Wie zet daar zoiets neer, in the middle of nowhere, en waarom, vraag je je dan af. De geschiedenis brengt raad: in 1202 al werd de bloeiende en groeiende stad Semifonte door de Florentijnen na een felle oorlog en hevige veldslag compleet vernietigd, en het is op de oude assen van de verwoeste stad dat de minikoepel verrijst. Want die oude overwinning was voor Florence na meer dan 350 jaar een schandvlek op zijn beschaving en reputatie geworden, de kerk had aanzienlijke inkomsten uit haar verwoeste eigendommen verloren, en het was tenslotte een kanunnik van de kathedraal van Florence die het gebouwtje liet optrekken. De Florentijnen, na zoveel jaren nog schuldbewust, en liever op goede voet staand met de kerk, presteerden dus een soort van 'Wiedergutmachung'. Waar hebben we dat nog gehoord? De mens verandert niet echt.

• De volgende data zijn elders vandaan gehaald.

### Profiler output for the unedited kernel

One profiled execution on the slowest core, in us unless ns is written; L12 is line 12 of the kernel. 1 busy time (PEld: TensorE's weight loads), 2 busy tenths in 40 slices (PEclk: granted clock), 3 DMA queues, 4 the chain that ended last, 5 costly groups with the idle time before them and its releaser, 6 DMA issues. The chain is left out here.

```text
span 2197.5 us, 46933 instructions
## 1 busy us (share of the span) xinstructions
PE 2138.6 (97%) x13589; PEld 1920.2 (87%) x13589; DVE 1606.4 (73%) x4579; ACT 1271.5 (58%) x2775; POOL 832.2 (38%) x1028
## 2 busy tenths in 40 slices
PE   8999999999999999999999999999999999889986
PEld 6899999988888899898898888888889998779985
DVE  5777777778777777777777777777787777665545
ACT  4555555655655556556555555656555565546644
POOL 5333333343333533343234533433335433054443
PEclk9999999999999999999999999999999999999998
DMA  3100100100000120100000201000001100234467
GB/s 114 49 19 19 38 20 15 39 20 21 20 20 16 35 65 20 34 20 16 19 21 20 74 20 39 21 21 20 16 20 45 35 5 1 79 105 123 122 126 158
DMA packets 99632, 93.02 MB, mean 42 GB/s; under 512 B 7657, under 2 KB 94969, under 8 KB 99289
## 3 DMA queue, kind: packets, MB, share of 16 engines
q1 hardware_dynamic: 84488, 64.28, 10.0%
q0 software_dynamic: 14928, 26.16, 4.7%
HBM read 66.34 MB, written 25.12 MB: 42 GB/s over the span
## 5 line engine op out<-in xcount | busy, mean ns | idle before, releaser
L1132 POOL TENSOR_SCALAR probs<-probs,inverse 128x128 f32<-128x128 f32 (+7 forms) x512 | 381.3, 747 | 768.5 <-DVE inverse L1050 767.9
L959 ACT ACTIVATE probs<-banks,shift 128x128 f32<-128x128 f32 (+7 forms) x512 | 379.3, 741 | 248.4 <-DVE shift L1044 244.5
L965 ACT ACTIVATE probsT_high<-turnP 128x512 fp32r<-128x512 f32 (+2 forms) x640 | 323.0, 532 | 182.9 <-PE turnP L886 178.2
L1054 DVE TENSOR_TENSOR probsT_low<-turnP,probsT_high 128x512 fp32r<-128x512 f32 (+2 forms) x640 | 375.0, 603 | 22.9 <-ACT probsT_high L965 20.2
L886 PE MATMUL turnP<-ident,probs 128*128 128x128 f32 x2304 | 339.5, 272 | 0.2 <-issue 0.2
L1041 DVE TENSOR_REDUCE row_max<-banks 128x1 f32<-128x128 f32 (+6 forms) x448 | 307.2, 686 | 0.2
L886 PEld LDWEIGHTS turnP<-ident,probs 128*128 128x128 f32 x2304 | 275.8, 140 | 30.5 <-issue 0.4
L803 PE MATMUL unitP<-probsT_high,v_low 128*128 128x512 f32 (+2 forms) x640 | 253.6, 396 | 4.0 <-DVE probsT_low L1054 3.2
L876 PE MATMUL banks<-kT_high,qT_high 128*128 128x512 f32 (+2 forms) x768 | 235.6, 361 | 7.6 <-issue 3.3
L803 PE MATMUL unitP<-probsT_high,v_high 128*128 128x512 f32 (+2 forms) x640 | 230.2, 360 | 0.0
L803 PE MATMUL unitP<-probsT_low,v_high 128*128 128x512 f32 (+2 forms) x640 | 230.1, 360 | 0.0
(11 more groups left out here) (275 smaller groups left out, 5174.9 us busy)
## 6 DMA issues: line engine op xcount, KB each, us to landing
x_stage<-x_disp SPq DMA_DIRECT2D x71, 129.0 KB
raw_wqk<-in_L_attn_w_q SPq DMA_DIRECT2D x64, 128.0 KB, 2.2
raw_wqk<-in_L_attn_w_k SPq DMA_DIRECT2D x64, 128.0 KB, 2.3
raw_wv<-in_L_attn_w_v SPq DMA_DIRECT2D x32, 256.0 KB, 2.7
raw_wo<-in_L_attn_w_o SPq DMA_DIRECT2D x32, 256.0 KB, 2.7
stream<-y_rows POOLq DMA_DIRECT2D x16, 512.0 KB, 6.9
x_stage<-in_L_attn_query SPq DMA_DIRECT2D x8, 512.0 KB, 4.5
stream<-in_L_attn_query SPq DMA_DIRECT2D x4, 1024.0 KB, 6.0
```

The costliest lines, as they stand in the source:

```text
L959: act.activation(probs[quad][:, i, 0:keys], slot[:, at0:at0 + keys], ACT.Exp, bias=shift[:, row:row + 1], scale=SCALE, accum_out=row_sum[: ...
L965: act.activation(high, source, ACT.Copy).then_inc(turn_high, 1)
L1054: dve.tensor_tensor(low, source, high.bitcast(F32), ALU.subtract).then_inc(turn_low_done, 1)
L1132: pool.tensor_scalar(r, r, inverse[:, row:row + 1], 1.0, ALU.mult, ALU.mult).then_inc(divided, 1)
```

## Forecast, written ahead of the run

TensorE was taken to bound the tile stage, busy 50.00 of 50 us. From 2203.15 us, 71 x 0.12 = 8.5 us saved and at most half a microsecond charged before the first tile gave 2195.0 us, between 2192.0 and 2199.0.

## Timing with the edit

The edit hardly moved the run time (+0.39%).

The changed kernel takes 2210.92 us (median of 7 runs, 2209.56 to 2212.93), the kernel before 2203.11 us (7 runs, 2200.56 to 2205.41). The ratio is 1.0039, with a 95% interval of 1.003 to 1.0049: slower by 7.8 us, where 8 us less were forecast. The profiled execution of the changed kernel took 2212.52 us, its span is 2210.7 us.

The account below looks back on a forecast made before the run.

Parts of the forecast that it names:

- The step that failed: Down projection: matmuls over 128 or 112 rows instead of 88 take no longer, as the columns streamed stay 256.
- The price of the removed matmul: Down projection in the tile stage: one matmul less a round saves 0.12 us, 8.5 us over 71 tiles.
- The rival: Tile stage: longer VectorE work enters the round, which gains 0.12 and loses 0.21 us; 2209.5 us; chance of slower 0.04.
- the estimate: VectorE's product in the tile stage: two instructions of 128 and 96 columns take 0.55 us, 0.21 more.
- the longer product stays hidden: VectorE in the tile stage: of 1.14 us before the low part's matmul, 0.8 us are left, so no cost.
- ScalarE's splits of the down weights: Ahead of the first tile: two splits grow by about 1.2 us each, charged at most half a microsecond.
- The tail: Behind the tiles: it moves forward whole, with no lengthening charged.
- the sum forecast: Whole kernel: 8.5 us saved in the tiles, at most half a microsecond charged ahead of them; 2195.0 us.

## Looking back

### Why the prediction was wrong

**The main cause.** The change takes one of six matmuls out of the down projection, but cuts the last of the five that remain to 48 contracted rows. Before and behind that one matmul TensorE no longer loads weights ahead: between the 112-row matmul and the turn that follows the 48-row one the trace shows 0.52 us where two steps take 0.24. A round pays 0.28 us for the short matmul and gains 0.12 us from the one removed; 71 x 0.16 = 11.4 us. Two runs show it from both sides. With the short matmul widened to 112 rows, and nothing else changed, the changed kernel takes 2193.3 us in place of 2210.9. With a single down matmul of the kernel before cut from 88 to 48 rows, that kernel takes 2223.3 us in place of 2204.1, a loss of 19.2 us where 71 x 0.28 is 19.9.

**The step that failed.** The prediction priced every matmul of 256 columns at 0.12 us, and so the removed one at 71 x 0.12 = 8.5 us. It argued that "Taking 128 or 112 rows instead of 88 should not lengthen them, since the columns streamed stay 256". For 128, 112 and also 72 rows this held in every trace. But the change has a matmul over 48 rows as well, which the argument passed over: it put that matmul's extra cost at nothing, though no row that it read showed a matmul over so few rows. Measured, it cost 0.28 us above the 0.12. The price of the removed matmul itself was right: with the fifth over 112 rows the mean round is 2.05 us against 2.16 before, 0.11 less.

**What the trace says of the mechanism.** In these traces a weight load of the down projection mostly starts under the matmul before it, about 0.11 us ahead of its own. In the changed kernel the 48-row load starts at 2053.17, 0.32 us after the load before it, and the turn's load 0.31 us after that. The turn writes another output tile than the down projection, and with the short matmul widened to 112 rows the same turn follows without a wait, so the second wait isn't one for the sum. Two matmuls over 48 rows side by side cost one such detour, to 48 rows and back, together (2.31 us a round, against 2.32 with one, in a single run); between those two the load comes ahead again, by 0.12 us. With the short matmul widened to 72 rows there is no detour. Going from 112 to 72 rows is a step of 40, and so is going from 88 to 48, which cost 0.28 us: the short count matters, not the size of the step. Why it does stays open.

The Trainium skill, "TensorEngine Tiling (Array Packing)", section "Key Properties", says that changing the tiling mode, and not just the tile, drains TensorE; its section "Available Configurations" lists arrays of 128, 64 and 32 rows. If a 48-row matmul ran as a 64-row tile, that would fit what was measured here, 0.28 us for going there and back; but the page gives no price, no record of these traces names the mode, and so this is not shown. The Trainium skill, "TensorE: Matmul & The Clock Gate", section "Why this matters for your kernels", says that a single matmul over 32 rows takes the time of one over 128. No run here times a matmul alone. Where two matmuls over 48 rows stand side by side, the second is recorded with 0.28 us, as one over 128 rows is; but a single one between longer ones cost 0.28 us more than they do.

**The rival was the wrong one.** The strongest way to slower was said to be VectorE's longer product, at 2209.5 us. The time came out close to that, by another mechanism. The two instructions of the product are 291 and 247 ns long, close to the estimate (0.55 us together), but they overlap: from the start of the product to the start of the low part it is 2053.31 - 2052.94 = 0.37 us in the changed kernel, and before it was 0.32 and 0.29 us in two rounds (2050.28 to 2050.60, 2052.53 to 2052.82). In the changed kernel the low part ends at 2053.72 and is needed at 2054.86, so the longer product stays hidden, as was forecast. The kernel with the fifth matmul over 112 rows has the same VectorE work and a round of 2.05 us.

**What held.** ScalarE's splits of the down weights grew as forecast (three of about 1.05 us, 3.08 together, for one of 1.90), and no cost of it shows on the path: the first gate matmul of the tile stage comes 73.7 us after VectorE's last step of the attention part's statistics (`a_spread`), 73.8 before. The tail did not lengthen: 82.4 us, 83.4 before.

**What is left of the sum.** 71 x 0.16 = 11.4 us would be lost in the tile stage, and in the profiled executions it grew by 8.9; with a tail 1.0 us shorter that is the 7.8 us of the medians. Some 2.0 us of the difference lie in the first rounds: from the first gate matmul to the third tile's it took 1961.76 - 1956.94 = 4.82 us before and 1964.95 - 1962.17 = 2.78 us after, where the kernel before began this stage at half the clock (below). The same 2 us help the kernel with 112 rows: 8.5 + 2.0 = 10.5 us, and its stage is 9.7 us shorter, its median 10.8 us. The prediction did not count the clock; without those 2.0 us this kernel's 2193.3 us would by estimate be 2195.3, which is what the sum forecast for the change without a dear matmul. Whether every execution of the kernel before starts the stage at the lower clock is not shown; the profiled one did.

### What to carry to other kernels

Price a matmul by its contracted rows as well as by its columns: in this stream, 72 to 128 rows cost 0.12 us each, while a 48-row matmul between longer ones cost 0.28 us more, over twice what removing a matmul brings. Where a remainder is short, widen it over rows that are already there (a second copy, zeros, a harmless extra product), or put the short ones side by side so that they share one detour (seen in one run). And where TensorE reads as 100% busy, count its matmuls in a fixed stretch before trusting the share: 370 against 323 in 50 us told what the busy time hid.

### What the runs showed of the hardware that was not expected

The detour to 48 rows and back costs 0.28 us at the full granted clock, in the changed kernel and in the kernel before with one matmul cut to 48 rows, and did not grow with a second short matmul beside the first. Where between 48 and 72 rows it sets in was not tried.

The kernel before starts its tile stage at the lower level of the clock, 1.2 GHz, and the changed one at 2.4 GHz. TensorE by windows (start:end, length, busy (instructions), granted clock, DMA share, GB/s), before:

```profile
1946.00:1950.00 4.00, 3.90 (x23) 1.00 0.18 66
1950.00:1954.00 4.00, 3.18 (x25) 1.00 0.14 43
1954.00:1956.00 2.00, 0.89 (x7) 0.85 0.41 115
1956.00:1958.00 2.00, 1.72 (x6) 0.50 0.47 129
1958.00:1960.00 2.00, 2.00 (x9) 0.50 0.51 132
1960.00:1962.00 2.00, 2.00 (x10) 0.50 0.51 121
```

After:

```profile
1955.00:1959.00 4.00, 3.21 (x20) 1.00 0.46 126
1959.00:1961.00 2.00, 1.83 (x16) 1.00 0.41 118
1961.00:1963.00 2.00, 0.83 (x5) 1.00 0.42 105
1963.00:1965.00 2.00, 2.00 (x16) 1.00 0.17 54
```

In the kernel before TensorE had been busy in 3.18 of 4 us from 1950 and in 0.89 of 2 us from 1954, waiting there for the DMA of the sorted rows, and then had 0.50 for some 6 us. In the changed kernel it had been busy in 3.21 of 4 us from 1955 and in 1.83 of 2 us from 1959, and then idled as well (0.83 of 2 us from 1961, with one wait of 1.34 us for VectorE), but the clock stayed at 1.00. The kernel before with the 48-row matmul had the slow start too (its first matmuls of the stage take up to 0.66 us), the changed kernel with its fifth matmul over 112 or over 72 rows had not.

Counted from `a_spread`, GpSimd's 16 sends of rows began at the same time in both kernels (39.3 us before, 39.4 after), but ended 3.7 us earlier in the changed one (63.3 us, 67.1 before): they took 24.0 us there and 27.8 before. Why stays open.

Verder gaat het naar Barberino Val d'Elsa. Die 'Elsa' is overigens geen vermaarde Italiaanse uit vervlogen tijden, het is gewoon de naam van een riviertje, en de hele streek staat bekend onder de naam 'Valdelsana'. Het stadje zelf is opnieuw een van die middeleeuwse schrijnen van min of meer vergane grootheid: het was ook gemoeid in de strijd tegen Florence, dat van andere mogelijk toekomstige centra geen concurrentie duldde. Je komt er nu binnen via een eerder eenvoudige stadspoort die bewijst dat Barberino toch iets meer is dan zeg maar Schoonbroek. Er staat ook een behoorlijk indrukwekkende parochiekerk ('pieve' in 't Italiaans) gewijd aan San Bartolomeo. Het interieur vangt het licht op heldere, serene wijze, er hangt een vanzelfsprekende religieuze sfeer. Er bestaat een bijzondere verering voor de Beato Davanzato (de zalige dus), die er in de dertiende eeuw parochiepriester was, en die zijn sporen in de strijd met Florence allicht ook wel verdiend zal hebben. De voorgevel heeft een mooi en helder timpaan, waarop in mozaïek een waarschuwende, onderwijzende San Bartolomeo te zien is. verder kom je nog bij de overblijfselen van een vroegere kerk: enkele zuilen geven er de omvang nog van aan, en ervan heeft Romaanse versieringen: twee fabeldieren, een kruis en een vierkant waarvan me de betekenis niet duidelijk is.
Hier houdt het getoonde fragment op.